Abstract
Schizophrenia is a chronic and debilitating disorder in which patients display deficits in many cognitive functions, including spatial and sequential memory. Animals that have experienced maternal immune activation (MIA) or ketamine injections show similar cognitive deficits to people with schizophrenia. These animal models are used to explore the neural mechanism which may underlie the cognitive symptoms of schizophrenia, as they are currently challenging to study in humans.
The hippocampus is a brain region involved in learning and memory, particularly spatial memory; therefore, it is an area that may be involved in schizophrenia. One neural mechanism in the hippocampus which assists in storing spatial and sequential information is phase precession. Phase precession is a systematic shift in spike timing against the underlying neural activity, such as theta rhythm and sharp wave ripples (SWRs). When phase precession from multiple cells is combined, sequences encoding spatial information occur. The disordered sequencing which results from disruptions to phase precession may explain some of the cognitive symptoms associated with schizophrenia.
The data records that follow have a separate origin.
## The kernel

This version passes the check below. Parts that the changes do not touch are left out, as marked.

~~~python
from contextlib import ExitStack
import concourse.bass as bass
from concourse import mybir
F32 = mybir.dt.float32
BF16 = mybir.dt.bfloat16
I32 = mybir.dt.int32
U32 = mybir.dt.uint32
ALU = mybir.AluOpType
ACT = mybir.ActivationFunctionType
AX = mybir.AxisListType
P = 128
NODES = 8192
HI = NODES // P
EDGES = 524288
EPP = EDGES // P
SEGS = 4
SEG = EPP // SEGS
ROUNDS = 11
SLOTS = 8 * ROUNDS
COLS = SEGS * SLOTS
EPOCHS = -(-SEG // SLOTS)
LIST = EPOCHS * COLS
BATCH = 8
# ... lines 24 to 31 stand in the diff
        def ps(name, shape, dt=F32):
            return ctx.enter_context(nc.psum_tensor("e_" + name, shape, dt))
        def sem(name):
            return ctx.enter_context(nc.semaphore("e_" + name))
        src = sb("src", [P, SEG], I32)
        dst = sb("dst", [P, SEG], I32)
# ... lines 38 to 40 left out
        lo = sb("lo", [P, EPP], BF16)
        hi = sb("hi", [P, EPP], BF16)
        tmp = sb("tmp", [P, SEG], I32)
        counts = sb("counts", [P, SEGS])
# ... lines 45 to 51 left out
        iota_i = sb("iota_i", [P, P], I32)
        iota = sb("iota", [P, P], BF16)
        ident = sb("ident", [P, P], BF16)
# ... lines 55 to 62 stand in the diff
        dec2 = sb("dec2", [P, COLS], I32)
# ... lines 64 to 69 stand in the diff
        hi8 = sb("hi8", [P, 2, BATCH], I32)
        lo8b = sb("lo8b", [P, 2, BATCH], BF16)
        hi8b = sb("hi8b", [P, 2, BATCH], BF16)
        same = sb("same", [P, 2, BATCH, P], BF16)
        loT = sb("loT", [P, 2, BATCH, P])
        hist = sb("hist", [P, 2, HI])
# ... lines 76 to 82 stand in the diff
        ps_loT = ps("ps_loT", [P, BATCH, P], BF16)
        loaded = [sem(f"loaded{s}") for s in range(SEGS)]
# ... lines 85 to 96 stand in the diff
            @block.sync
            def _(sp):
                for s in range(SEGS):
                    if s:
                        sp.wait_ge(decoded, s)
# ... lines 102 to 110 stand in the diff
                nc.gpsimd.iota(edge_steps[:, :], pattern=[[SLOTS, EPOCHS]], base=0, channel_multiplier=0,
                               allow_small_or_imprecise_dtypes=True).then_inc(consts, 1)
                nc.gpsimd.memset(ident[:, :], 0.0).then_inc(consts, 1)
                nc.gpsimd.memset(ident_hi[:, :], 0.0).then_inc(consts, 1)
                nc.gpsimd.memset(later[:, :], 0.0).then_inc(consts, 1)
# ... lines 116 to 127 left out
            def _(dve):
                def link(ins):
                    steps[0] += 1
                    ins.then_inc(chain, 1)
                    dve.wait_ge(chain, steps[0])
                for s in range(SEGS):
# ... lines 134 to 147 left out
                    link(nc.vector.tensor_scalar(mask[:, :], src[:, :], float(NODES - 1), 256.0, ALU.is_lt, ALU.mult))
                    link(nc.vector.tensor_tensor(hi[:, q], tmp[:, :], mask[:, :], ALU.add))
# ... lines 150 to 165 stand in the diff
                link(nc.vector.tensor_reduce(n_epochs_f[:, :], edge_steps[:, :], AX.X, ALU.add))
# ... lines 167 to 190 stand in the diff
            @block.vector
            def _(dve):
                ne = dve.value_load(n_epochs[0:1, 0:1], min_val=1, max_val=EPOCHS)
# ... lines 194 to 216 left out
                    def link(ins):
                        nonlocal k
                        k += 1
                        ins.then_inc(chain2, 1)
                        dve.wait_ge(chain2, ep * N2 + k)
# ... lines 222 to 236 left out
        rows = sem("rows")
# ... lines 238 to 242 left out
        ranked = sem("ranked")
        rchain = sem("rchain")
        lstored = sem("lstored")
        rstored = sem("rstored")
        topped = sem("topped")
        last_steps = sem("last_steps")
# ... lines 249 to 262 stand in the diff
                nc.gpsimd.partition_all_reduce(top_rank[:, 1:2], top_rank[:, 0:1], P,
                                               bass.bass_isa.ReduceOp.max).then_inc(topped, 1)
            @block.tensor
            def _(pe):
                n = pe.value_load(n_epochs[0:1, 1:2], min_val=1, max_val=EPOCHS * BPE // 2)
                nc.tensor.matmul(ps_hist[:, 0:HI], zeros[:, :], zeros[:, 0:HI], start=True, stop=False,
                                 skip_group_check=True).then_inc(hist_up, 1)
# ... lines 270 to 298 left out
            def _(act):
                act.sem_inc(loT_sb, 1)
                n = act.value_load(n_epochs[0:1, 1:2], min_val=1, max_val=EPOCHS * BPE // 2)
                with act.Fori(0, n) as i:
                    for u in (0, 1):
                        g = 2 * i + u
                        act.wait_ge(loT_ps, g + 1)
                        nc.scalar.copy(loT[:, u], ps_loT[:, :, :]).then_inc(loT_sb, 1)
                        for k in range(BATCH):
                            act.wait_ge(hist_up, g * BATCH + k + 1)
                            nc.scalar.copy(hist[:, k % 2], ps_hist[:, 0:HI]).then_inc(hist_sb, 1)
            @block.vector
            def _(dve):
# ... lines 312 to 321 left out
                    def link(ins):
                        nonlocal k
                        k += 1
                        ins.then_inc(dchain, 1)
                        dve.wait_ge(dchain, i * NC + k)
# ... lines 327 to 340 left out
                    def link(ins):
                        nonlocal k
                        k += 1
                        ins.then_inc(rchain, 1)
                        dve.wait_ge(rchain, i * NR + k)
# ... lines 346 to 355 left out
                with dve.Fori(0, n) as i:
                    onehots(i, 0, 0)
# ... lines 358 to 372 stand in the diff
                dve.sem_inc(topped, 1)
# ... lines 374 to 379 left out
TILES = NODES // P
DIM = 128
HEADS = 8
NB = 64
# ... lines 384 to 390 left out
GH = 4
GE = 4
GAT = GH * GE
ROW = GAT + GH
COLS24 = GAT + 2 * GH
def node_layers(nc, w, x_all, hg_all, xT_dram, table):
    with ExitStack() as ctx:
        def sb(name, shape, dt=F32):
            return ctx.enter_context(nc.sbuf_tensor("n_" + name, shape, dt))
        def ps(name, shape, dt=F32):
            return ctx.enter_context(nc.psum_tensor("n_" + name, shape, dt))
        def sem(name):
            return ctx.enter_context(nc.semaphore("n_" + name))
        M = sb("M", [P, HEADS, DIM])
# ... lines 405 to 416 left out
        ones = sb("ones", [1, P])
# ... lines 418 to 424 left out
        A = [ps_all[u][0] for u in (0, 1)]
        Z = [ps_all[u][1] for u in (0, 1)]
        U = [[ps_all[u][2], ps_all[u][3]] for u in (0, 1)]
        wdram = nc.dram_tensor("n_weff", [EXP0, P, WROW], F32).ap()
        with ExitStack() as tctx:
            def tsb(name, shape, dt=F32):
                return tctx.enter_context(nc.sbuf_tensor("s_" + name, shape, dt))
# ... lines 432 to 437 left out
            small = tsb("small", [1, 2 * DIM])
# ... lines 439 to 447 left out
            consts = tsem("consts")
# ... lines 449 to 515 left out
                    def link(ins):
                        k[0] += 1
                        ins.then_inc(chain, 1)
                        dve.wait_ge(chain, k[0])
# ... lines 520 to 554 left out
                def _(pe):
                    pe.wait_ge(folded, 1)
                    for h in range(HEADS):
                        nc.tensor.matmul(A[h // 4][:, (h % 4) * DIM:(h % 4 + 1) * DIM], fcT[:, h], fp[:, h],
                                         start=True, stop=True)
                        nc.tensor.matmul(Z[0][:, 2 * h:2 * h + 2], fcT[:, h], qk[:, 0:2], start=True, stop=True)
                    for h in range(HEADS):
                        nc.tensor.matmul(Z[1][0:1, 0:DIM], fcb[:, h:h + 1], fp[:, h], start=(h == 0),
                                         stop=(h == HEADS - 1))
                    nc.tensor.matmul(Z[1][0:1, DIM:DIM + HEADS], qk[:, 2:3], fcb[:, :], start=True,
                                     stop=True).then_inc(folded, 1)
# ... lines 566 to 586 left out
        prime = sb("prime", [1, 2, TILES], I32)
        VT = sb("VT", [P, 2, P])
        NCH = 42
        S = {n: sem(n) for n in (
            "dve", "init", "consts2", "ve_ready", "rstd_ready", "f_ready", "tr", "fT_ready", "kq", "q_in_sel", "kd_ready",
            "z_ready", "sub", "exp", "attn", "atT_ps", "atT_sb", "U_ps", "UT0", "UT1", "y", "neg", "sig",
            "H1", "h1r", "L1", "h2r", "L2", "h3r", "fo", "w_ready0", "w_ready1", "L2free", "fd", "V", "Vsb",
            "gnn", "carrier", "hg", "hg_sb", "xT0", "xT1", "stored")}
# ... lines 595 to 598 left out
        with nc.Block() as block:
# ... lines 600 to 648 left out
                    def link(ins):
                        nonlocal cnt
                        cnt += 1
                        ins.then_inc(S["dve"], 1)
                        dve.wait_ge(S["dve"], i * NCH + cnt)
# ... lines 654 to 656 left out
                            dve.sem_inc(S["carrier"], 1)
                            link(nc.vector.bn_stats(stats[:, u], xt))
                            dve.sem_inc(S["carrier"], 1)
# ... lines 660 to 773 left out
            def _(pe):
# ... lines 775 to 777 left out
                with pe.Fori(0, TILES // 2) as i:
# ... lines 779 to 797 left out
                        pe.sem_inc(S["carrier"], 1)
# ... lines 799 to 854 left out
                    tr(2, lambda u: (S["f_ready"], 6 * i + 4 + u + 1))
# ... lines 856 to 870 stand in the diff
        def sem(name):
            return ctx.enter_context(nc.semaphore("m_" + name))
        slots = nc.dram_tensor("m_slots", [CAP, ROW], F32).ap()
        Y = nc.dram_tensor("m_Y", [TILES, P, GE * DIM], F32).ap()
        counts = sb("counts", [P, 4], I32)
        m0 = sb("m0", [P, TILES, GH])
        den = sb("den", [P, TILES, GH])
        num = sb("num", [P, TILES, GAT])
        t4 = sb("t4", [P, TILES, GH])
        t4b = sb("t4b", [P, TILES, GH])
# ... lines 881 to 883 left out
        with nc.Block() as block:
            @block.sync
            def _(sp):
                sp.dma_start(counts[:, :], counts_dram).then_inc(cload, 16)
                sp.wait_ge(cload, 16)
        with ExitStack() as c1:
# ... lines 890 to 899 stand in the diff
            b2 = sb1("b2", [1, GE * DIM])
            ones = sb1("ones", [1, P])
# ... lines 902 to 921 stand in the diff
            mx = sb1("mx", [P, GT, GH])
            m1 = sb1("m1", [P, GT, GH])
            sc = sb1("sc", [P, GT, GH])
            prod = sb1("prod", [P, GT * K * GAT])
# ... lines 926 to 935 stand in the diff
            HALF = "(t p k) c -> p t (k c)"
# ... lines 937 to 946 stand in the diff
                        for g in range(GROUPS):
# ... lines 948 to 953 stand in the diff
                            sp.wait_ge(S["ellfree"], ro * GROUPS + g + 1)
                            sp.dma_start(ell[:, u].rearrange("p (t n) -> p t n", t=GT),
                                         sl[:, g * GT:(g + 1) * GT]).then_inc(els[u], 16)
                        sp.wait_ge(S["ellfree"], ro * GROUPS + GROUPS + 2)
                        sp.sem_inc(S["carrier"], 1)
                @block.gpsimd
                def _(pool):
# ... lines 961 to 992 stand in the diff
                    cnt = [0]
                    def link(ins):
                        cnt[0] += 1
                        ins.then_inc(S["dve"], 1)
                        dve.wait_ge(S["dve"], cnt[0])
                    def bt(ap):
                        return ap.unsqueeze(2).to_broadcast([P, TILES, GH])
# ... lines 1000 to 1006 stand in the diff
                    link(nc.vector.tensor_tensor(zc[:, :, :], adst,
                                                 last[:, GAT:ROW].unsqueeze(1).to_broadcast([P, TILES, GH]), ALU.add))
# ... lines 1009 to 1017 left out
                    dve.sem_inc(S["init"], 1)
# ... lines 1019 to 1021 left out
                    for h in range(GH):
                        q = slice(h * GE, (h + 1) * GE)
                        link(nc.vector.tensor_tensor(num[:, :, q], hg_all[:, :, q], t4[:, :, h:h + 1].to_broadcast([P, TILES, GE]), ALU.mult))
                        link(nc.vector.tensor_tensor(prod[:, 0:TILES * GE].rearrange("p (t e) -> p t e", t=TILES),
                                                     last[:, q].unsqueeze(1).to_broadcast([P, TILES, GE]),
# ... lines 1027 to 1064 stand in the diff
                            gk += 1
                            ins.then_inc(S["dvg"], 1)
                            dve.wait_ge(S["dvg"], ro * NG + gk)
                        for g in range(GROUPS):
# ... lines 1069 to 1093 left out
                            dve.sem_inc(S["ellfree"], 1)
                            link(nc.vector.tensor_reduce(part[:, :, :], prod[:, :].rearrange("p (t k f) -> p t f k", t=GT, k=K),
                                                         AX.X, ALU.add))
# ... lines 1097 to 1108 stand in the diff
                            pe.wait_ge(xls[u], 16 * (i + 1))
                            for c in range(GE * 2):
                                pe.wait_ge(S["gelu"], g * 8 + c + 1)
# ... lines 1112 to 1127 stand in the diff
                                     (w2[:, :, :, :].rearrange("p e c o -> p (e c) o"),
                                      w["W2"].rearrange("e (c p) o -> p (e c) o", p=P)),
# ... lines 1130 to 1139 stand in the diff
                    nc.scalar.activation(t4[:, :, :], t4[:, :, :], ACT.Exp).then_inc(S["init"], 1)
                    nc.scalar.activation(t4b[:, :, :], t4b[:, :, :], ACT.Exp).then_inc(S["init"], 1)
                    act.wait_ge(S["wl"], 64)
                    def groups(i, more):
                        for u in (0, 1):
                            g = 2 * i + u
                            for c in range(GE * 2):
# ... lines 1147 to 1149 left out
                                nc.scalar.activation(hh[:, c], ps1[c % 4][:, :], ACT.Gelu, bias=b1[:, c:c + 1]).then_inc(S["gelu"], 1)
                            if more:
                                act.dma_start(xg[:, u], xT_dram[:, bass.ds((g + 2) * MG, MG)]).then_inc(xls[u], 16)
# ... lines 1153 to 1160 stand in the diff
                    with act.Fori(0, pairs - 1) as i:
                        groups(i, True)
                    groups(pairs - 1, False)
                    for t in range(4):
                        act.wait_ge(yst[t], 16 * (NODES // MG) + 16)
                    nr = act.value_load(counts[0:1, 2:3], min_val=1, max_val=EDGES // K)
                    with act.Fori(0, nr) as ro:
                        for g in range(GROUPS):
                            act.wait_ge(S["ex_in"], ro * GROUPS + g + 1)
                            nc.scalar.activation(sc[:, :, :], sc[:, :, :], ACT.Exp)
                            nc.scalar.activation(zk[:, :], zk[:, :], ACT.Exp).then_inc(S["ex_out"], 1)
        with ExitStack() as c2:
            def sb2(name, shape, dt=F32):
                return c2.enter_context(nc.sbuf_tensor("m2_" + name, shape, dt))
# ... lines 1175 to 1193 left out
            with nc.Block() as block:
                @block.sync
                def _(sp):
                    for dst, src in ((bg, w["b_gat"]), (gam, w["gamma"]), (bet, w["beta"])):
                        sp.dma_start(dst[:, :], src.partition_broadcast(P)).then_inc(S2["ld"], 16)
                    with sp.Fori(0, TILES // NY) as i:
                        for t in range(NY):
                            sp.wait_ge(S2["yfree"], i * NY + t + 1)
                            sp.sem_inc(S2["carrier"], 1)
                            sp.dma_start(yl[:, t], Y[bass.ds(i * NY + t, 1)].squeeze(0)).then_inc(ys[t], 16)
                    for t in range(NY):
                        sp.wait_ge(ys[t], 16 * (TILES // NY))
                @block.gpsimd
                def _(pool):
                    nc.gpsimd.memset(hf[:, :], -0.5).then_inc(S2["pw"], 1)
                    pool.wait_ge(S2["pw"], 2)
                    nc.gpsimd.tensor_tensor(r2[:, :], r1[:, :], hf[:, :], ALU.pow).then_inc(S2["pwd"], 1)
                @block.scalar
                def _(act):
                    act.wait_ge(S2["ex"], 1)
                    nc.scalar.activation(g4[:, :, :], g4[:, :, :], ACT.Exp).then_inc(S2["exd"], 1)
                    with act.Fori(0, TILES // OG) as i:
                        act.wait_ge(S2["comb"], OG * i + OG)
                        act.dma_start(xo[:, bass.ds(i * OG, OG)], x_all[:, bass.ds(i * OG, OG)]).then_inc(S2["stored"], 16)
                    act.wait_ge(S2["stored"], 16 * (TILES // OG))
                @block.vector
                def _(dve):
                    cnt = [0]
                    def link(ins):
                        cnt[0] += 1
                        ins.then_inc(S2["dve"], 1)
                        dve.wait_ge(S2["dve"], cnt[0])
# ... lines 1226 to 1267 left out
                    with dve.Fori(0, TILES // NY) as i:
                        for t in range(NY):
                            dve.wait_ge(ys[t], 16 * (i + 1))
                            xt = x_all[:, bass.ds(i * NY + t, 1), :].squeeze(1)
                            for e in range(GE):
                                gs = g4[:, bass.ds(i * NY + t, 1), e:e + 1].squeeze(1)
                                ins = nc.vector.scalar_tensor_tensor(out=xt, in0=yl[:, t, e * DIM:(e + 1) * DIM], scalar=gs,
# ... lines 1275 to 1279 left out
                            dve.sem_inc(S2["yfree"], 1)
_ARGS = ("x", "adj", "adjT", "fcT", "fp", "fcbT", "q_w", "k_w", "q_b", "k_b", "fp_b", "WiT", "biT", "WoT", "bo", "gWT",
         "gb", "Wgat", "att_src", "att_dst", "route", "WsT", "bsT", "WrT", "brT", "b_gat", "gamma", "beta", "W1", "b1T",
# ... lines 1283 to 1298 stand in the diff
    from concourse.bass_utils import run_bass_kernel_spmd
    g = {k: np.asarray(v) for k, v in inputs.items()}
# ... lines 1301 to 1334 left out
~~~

Recently, disruptions to theta phase precession have been detected in an MIA model of schizophrenia. It is unknown if this finding holds up in a ketamine model of schizophrenia. Phase precession also occurs within SWRs in the hippocampus, although the function of this phenomenon is unknown. Studies have yet to explore whether SWR phase precession is disrupted in animal models of schizophrenia. The present study had two experiments. The first experiment aimed to examine the effects of ketamine administration on theta phase precession, place cell firing, and SWRs. The second experiment aimed to determine if SWR phase precession was affected in MIA and ketamine of schizophrenia.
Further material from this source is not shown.